SOURCE INFORMATION: Begin

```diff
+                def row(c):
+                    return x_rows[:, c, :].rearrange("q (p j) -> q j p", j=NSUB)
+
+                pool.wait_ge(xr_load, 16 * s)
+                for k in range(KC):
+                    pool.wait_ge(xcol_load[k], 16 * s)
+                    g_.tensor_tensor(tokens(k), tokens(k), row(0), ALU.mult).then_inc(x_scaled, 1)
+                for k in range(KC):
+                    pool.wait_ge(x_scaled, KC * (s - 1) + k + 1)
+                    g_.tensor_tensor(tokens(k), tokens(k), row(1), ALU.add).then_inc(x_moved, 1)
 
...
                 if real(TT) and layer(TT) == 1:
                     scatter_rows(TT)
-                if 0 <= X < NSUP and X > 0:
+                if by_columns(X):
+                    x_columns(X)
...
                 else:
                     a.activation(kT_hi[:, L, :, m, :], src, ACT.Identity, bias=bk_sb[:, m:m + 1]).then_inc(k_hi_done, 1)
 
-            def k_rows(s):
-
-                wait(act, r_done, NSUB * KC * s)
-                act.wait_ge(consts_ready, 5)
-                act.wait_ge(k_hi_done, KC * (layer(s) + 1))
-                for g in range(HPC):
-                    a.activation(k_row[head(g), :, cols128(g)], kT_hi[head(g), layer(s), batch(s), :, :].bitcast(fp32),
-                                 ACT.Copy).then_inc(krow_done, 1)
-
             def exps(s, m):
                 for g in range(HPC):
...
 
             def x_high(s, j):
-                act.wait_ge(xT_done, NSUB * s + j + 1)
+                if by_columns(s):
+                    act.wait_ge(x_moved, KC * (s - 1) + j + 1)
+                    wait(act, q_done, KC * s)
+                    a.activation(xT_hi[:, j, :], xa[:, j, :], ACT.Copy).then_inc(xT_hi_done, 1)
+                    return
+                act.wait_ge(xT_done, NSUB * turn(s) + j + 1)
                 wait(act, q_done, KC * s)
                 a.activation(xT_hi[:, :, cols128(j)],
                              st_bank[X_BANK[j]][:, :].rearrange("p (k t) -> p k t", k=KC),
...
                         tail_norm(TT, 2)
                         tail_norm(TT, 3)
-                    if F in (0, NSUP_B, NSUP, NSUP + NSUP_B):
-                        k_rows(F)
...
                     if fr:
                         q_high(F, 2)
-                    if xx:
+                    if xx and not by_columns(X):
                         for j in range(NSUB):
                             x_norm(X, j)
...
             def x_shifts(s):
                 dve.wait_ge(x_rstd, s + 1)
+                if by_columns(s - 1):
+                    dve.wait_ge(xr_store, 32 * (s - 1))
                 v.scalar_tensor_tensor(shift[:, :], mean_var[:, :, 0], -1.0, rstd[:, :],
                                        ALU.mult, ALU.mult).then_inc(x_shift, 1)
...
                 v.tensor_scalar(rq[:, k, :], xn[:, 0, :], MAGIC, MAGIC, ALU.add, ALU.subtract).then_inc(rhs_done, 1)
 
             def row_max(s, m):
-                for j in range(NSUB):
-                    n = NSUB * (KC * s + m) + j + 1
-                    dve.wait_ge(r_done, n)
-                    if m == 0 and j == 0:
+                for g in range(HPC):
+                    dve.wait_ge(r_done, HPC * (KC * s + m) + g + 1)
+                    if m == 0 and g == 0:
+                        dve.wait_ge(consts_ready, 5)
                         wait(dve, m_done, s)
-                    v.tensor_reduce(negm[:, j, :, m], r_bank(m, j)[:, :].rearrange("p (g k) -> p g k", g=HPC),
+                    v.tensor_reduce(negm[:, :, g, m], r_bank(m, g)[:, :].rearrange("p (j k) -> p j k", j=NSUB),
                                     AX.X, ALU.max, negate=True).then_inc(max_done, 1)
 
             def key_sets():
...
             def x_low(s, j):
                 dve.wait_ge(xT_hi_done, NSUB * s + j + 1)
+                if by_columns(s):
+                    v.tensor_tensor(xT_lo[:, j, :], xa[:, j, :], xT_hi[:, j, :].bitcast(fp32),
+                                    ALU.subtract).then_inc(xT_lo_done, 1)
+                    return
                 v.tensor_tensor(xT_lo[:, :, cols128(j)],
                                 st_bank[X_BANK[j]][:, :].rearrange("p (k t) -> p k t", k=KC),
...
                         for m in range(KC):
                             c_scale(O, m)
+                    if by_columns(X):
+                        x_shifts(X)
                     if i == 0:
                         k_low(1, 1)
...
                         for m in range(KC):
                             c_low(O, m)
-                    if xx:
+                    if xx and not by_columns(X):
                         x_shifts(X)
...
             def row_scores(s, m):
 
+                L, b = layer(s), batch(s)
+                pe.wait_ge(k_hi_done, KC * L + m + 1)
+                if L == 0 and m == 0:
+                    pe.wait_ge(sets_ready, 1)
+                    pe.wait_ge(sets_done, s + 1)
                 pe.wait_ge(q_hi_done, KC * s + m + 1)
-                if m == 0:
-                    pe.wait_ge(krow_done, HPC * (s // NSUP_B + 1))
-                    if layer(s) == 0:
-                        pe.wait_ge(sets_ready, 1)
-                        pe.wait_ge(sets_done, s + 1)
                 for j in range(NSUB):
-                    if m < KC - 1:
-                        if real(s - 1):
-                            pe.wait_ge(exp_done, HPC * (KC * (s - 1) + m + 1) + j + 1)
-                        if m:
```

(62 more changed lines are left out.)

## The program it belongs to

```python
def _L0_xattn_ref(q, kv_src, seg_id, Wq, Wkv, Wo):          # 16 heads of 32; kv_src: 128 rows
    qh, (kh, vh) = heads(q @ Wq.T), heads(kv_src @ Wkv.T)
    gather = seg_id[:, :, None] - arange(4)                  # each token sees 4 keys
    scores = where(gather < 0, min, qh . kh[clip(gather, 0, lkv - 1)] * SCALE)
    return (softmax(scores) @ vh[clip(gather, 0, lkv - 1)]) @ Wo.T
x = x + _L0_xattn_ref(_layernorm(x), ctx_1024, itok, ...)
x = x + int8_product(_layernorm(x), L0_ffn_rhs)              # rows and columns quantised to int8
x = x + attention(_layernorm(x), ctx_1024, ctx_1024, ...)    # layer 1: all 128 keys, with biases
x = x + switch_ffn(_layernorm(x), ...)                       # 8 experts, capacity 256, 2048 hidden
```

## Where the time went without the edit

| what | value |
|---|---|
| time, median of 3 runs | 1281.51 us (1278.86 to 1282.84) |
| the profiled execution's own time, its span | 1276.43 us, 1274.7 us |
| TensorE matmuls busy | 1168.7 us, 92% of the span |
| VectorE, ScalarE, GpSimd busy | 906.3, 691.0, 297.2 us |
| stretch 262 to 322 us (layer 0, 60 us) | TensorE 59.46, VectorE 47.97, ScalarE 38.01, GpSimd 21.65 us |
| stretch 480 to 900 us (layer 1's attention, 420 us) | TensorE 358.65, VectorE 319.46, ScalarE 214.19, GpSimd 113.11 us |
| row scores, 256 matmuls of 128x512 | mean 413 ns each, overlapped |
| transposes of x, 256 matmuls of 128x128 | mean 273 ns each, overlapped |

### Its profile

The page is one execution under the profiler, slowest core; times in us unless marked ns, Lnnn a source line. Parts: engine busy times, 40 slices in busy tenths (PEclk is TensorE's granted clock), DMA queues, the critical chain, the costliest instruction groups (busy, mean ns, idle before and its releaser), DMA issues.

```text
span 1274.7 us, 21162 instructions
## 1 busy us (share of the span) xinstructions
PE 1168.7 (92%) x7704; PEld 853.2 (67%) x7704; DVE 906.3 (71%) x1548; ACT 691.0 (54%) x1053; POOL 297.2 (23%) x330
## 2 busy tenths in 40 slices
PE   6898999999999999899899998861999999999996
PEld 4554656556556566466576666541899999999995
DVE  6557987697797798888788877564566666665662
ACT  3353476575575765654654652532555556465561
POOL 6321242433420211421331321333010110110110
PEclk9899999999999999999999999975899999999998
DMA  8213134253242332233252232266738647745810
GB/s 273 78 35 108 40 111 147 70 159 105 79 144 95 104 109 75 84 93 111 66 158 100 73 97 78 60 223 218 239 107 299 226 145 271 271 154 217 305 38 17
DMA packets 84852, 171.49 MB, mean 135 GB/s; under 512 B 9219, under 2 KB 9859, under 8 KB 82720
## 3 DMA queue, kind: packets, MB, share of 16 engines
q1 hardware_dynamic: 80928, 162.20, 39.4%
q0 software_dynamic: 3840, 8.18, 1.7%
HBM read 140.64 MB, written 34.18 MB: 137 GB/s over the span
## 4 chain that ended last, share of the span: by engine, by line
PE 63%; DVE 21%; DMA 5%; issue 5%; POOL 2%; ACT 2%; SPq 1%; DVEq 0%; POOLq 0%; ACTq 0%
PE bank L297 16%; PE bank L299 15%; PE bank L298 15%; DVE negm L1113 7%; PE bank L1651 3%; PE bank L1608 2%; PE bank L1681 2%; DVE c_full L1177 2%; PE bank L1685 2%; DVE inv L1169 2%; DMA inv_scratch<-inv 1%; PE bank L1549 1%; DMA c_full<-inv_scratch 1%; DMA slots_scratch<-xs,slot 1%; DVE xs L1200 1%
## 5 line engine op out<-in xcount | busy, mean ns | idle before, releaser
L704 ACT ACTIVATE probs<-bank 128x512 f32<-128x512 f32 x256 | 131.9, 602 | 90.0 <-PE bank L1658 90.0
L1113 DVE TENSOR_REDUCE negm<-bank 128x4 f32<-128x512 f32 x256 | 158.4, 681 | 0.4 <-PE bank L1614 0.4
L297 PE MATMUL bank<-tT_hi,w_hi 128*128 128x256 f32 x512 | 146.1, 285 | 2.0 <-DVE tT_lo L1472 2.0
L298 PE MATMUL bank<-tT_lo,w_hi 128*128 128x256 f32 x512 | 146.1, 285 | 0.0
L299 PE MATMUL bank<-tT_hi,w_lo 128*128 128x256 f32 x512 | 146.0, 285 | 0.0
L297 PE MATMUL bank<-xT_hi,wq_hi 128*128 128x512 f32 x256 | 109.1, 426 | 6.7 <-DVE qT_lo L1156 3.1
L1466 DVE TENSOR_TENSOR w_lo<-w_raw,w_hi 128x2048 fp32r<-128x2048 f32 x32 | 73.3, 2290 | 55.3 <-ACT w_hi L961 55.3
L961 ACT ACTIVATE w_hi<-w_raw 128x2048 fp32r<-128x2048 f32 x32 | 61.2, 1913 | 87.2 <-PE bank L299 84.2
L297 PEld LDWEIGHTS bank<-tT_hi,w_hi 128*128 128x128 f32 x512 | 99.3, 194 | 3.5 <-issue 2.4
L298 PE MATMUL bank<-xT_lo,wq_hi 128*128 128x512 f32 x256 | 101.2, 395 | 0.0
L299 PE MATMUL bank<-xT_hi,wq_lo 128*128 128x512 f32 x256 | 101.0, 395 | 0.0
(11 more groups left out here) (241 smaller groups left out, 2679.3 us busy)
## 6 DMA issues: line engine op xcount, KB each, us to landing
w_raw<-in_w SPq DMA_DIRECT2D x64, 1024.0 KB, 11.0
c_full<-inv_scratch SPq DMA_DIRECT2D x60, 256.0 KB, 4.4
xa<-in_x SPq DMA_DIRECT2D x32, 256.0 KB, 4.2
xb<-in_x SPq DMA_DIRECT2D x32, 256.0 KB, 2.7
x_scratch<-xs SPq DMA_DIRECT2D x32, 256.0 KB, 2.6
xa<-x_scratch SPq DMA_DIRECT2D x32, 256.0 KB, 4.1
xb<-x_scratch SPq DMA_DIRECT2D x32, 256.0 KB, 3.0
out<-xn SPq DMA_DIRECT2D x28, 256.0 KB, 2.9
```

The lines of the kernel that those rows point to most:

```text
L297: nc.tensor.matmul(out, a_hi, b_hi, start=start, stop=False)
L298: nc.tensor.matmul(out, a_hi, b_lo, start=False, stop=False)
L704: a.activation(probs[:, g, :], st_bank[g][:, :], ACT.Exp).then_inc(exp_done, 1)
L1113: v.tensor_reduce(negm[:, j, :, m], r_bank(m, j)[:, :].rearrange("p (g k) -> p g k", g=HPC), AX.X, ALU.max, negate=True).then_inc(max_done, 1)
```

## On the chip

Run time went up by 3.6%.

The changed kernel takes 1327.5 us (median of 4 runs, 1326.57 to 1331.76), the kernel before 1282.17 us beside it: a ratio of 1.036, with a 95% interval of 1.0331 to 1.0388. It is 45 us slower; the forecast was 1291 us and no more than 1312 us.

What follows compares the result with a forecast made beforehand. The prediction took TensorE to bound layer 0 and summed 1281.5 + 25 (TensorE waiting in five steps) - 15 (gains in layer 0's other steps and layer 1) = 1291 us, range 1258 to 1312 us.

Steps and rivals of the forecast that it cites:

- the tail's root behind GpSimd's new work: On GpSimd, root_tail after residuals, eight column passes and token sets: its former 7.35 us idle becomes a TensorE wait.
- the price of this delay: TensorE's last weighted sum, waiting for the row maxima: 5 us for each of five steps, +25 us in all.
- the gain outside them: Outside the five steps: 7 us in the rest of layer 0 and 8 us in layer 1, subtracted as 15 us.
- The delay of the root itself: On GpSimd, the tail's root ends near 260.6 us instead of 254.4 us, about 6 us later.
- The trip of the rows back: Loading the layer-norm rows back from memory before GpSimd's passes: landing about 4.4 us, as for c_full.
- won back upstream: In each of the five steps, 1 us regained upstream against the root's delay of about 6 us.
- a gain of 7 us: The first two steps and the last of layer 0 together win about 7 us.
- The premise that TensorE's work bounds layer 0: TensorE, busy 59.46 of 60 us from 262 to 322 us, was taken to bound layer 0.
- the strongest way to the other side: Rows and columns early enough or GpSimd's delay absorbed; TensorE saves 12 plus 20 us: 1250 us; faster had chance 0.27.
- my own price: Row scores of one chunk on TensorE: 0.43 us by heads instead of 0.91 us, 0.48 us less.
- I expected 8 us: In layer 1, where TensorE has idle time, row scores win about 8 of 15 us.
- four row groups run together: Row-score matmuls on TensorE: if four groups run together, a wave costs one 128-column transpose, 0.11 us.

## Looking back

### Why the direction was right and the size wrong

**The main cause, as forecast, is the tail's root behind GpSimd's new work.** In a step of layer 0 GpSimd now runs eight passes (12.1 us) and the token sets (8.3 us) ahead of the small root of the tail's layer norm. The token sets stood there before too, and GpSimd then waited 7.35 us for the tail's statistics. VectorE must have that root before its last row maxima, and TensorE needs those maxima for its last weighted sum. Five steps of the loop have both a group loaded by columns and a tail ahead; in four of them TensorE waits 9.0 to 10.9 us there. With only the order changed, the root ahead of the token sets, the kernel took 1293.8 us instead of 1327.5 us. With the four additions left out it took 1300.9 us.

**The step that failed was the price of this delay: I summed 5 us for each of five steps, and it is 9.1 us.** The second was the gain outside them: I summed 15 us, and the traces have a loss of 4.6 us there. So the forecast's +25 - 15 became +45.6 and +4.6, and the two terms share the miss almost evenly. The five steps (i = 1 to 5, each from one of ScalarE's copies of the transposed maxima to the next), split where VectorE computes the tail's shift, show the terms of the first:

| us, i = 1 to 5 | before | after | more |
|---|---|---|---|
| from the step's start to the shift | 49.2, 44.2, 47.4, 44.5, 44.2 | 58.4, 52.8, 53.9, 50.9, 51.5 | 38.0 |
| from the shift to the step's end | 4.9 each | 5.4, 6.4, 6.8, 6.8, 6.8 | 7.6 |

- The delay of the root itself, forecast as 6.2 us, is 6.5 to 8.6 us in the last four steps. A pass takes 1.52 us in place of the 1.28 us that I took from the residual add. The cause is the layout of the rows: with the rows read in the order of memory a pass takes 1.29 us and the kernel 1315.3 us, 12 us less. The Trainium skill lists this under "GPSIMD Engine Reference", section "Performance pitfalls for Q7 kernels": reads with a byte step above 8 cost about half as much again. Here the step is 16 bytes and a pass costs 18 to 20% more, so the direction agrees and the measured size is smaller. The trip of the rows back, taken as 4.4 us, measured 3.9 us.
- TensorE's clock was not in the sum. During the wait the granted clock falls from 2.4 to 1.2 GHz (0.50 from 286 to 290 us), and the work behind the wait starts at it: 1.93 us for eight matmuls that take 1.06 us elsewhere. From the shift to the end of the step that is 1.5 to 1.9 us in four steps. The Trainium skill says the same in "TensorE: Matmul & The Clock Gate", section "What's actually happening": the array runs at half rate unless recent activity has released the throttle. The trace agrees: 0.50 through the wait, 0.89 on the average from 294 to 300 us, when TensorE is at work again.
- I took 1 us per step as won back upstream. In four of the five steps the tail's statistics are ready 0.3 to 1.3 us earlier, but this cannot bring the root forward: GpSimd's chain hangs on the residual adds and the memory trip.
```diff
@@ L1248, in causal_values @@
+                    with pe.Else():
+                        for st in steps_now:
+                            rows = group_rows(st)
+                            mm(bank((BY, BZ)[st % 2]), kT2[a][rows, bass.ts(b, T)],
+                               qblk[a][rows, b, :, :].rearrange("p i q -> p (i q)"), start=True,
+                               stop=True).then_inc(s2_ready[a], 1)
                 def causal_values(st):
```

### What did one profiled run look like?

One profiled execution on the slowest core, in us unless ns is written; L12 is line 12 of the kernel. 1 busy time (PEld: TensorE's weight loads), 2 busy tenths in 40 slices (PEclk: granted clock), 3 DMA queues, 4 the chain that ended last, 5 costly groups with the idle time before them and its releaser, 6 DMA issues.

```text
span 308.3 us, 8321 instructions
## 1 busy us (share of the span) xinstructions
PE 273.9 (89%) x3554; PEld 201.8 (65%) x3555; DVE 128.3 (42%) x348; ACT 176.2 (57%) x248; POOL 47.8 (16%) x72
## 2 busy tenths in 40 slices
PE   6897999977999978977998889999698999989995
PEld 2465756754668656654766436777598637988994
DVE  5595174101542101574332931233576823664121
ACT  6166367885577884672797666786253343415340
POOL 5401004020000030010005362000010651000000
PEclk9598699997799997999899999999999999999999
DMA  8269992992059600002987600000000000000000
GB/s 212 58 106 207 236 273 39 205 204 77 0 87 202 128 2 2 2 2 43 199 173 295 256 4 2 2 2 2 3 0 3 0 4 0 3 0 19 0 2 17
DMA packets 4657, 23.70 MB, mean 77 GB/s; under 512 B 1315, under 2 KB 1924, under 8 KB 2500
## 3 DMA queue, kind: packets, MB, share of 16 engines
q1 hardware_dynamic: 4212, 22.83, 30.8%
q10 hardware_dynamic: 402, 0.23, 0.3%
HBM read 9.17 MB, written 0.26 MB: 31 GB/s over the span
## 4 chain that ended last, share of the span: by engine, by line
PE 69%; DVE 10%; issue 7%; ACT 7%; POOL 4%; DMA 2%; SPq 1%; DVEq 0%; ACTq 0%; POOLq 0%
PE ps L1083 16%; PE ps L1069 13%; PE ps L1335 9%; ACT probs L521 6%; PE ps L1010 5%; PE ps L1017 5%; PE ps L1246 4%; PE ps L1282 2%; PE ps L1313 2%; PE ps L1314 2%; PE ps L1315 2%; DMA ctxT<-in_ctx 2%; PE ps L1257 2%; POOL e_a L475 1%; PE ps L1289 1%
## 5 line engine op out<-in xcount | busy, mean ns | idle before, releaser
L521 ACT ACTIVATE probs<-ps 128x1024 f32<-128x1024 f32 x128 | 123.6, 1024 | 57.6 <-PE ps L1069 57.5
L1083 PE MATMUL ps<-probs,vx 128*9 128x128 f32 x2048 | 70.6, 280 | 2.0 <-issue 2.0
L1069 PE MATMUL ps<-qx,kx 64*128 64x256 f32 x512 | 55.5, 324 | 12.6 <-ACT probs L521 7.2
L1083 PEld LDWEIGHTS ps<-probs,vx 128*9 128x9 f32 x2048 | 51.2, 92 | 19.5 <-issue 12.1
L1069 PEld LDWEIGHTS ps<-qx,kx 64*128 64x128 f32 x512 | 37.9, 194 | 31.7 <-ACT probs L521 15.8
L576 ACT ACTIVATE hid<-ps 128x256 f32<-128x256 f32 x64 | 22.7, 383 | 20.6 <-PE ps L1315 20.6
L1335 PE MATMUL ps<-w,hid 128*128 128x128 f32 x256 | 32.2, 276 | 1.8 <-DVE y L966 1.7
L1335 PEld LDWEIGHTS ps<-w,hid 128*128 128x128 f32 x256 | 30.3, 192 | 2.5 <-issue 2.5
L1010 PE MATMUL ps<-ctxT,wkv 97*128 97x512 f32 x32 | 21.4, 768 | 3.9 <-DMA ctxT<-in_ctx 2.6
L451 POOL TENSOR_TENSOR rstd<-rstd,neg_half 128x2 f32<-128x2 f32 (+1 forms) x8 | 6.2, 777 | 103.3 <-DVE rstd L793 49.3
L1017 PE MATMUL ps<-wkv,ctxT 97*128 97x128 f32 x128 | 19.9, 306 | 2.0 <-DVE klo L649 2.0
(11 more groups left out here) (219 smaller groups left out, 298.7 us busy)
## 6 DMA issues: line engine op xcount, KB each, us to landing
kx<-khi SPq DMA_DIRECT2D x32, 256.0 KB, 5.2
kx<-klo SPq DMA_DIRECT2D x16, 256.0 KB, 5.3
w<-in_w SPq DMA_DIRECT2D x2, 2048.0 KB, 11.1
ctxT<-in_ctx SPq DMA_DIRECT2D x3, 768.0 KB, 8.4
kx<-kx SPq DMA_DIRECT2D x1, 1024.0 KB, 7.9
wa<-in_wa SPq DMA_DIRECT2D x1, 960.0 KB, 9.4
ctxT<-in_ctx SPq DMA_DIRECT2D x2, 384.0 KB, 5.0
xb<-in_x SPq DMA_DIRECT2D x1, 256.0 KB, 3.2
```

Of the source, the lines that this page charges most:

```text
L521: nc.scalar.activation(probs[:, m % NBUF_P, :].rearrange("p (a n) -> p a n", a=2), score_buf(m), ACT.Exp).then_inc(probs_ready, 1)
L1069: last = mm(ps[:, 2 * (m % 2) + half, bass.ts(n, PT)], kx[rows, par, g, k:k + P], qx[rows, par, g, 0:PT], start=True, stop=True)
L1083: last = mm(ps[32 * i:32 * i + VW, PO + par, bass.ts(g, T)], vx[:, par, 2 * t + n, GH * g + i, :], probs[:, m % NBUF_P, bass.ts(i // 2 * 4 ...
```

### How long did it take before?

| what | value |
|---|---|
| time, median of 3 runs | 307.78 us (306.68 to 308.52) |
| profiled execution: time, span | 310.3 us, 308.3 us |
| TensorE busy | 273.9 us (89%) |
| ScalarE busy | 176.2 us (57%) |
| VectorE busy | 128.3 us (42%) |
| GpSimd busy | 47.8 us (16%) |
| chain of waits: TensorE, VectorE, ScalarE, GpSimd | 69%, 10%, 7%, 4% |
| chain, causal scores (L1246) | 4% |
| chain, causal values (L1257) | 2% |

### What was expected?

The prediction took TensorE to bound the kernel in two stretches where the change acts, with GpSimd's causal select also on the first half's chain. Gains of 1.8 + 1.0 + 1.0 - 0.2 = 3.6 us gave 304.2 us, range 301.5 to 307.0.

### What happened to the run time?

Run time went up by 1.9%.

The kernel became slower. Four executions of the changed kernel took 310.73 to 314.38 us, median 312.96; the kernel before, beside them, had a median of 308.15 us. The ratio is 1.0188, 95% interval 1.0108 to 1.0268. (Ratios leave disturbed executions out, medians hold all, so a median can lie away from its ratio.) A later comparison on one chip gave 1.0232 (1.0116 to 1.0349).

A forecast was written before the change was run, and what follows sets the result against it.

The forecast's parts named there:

SOURCE INFORMATION: End

Scan the data above, find each line with "direction", and copy it.

### Why the direction was right and the size wrong
- The delay of the root itself, forecast as 6.2 us, is 6.5 to 8.6 us in the last four steps. A pass takes 1.52 us in place of the 1.28 us that I took from the residual add. The cause is the layout of the rows: with the rows read in the order of memory a pass takes 1.29 us and the kernel 1315.3 us, 12 us less. The Trainium skill lists this under "GPSIMD Engine Reference", section "Performance pitfalls for Q7 kernels": reads with a byte step above 8 cost about half as much again. Here the step is 16 bytes and a pass costs 18 to 20% more, so the direction agrees and the measured size is smaller. The trip of the rows back, taken as 4.4 us, measured 3.9 us.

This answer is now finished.